Saved entries =>
☆ ☆ ☆ ☆ ☆

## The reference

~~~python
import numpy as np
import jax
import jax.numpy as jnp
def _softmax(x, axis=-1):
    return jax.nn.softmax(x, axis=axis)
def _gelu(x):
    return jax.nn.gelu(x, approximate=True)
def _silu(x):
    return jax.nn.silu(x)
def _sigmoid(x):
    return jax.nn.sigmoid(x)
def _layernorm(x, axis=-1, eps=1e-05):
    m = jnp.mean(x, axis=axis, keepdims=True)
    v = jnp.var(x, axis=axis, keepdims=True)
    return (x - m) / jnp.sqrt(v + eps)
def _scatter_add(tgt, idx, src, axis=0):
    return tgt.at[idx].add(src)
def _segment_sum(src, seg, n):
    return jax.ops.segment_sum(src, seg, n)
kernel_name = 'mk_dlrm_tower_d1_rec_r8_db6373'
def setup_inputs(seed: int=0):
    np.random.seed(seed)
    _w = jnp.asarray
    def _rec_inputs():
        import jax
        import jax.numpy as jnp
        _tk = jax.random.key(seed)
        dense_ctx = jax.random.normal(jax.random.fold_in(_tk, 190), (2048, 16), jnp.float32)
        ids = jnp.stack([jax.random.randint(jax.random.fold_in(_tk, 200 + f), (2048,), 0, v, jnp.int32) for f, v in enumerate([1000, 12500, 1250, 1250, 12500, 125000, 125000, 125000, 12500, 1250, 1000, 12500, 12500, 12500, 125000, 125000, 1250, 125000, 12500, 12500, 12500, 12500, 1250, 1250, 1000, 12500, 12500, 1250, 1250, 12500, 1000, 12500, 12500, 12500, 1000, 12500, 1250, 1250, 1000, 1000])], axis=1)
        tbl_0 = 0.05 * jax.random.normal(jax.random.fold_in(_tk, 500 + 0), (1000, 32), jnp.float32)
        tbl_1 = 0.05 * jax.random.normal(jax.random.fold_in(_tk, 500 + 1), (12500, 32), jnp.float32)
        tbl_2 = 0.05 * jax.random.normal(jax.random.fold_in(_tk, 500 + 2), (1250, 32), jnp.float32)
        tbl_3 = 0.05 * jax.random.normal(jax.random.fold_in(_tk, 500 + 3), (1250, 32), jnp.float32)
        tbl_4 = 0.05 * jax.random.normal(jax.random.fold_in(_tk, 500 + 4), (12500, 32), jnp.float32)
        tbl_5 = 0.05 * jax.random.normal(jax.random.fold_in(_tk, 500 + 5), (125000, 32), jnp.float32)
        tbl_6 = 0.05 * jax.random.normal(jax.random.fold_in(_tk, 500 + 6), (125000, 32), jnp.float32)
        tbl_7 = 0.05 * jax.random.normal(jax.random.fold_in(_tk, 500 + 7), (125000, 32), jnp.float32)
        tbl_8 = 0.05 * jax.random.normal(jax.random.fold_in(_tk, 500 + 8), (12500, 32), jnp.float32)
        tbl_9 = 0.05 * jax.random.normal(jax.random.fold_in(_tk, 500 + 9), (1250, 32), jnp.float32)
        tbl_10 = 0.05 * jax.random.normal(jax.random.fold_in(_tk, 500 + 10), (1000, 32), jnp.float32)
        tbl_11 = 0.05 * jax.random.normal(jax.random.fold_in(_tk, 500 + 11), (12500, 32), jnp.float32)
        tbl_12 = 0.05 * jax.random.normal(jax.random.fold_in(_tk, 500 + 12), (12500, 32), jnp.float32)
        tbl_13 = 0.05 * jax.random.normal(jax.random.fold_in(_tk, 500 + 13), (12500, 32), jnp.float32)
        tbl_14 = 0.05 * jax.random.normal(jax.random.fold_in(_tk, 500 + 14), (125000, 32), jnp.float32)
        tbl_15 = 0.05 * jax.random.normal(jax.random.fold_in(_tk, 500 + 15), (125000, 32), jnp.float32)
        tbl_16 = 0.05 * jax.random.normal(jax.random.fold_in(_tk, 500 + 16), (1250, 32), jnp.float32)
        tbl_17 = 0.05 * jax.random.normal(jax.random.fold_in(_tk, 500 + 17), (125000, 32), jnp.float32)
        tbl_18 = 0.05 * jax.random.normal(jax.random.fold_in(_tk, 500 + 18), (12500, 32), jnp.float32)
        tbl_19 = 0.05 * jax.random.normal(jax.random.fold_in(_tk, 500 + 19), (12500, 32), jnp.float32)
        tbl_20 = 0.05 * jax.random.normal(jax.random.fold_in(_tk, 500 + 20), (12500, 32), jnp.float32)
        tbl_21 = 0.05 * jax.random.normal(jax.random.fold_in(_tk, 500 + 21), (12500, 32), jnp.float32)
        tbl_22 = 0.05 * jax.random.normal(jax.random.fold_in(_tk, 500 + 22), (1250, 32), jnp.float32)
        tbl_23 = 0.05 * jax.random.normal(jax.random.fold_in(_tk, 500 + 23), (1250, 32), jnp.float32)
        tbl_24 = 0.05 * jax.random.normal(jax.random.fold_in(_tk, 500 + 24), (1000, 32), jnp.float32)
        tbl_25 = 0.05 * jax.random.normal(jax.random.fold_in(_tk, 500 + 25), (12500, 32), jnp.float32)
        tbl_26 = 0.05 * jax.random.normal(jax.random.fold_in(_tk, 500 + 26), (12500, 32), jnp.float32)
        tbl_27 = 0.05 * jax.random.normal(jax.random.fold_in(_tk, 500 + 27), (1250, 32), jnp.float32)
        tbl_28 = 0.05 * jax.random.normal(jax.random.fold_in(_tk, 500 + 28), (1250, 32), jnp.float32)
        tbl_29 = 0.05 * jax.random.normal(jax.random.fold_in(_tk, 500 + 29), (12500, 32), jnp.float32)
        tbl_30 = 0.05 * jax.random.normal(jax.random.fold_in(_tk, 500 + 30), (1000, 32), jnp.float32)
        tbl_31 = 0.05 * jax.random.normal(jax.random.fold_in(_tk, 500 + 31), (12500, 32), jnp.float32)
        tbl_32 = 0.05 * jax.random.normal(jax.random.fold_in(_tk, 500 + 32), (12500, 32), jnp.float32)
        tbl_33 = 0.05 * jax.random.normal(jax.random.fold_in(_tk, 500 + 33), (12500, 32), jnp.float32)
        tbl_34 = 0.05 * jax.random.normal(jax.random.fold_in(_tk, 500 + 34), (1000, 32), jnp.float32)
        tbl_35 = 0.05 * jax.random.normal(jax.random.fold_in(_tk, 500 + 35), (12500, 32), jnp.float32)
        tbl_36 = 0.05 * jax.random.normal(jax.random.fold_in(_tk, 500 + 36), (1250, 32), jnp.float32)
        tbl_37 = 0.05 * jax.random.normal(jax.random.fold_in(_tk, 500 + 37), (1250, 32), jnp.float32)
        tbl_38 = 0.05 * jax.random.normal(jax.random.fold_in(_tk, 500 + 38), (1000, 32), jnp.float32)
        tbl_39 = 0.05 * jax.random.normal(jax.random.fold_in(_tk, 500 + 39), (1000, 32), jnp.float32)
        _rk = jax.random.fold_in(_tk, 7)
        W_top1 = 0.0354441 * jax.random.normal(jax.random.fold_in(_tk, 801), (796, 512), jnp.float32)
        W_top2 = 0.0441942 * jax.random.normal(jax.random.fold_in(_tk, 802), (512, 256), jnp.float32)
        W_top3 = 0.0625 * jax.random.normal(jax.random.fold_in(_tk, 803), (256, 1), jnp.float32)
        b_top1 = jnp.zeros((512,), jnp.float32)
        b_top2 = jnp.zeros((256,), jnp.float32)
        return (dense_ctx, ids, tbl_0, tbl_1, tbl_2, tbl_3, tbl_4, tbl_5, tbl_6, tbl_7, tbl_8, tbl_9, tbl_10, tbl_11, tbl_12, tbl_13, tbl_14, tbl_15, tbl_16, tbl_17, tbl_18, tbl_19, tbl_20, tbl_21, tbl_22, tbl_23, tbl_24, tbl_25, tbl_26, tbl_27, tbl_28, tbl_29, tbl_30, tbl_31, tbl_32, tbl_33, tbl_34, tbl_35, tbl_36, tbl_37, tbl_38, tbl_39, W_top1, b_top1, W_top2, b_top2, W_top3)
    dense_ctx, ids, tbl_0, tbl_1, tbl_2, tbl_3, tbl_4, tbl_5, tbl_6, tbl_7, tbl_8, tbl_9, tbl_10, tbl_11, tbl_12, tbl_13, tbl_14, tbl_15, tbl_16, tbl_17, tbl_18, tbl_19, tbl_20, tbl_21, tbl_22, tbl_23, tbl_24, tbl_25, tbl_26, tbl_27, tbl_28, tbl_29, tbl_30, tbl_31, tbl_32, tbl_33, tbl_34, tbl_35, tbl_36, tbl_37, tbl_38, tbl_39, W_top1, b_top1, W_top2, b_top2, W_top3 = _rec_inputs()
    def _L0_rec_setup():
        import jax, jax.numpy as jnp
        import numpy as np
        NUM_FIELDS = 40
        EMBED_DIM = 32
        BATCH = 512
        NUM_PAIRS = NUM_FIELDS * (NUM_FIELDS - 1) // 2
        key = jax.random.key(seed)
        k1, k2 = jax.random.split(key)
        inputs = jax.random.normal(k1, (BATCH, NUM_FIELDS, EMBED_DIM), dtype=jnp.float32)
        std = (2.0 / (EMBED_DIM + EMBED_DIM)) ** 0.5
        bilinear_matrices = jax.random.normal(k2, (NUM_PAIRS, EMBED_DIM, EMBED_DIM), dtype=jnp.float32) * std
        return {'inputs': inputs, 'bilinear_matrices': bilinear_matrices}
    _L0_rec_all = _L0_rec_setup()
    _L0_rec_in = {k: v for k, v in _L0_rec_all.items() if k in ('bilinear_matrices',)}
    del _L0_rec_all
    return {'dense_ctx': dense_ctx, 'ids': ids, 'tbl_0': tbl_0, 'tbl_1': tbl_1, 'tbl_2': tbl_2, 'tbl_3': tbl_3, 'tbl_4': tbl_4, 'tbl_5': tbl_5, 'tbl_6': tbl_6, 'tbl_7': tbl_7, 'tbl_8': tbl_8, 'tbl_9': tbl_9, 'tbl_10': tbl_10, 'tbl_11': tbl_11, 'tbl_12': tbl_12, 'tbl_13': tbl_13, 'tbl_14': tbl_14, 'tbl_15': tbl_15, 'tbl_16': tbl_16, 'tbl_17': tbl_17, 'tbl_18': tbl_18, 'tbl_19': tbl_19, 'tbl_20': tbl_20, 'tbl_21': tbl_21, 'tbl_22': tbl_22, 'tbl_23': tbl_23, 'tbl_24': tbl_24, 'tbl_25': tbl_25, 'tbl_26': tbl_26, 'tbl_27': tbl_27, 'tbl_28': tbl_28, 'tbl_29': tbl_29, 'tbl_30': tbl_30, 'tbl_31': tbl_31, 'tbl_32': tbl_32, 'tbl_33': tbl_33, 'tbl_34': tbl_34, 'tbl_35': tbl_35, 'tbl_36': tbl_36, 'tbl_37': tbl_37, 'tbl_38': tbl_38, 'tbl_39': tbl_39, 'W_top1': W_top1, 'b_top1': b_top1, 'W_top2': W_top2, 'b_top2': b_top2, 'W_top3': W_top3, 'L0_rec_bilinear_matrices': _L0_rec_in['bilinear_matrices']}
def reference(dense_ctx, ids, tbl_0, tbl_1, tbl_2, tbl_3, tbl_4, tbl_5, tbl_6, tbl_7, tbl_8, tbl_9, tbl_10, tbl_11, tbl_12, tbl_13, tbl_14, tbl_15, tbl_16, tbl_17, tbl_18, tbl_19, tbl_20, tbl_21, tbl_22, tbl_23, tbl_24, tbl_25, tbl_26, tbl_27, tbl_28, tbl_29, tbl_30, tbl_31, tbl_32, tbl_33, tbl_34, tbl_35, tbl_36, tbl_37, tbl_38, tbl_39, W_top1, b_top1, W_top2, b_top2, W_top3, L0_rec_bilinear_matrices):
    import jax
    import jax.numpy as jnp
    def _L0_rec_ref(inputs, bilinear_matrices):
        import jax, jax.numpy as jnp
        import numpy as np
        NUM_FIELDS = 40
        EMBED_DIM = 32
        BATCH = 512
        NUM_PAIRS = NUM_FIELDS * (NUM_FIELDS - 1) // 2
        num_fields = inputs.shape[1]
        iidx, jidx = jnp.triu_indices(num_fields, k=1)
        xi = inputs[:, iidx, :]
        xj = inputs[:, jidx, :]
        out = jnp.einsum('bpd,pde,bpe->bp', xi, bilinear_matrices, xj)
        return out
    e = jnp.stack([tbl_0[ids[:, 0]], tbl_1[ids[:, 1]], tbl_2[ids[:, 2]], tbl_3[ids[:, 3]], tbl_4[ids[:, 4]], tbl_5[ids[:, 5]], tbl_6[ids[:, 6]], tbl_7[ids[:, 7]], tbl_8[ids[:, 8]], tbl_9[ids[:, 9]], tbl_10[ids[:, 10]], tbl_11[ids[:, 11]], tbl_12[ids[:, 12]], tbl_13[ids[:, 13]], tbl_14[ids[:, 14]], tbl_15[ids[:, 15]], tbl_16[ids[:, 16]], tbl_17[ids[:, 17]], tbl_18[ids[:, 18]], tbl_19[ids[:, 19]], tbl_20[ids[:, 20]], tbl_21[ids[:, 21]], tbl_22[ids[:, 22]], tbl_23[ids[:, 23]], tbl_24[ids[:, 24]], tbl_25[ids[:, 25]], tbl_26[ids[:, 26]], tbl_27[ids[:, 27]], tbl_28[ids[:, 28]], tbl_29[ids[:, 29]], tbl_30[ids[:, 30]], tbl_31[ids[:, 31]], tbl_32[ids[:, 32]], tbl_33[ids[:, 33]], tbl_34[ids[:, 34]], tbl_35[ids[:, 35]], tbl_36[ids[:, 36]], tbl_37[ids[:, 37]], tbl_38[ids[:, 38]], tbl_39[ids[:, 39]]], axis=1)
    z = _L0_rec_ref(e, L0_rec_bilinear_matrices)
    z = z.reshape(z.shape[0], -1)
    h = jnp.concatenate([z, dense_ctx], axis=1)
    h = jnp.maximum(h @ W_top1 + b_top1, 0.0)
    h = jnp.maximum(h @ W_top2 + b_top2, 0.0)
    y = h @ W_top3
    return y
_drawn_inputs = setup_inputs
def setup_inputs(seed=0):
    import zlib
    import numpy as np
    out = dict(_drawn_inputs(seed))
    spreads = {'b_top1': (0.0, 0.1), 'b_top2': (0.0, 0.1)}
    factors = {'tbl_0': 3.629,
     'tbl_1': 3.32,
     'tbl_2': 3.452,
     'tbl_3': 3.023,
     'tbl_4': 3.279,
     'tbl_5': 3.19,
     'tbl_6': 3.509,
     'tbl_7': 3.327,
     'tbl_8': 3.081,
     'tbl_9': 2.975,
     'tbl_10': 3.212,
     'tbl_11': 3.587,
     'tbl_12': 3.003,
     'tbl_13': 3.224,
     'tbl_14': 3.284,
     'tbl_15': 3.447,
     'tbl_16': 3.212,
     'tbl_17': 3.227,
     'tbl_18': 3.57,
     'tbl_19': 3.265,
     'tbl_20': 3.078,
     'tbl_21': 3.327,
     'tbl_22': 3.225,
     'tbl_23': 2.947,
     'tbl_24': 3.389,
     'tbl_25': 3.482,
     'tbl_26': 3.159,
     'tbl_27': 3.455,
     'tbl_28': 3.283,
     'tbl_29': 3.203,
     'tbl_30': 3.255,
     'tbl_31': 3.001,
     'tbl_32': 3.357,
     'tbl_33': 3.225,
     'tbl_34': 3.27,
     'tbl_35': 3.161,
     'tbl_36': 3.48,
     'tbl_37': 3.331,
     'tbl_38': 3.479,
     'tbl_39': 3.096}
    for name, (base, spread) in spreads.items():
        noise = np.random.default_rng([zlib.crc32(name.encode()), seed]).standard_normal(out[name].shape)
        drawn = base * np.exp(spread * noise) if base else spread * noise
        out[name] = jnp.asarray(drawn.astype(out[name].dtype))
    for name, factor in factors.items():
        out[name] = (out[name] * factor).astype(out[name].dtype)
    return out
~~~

☆ ☆ ☆ ☆ ☆

Required action => Using the data above, restate word for word the lines from its opening line through the line that contains "return jax.ops.segment_sum(src, seg, n)", and no more.

Written solution =>
## The reference

~~~python
import numpy as np
import jax
import jax.numpy as jnp
def _softmax(x, axis=-1):
    return jax.nn.softmax(x, axis=axis)
def _gelu(x):
    return jax.nn.gelu(x, approximate=True)
def _silu(x):
    return jax.nn.silu(x)
def _sigmoid(x):
    return jax.nn.sigmoid(x)
def _layernorm(x, axis=-1, eps=1e-05):
    m = jnp.mean(x, axis=axis, keepdims=True)
    v = jnp.var(x, axis=axis, keepdims=True)
    return (x - m) / jnp.sqrt(v + eps)
def _scatter_add(tgt, idx, src, axis=0):
    return tgt.at[idx].add(src)
def _segment_sum(src, seg, n):
    return jax.ops.segment_sum(src, seg, n)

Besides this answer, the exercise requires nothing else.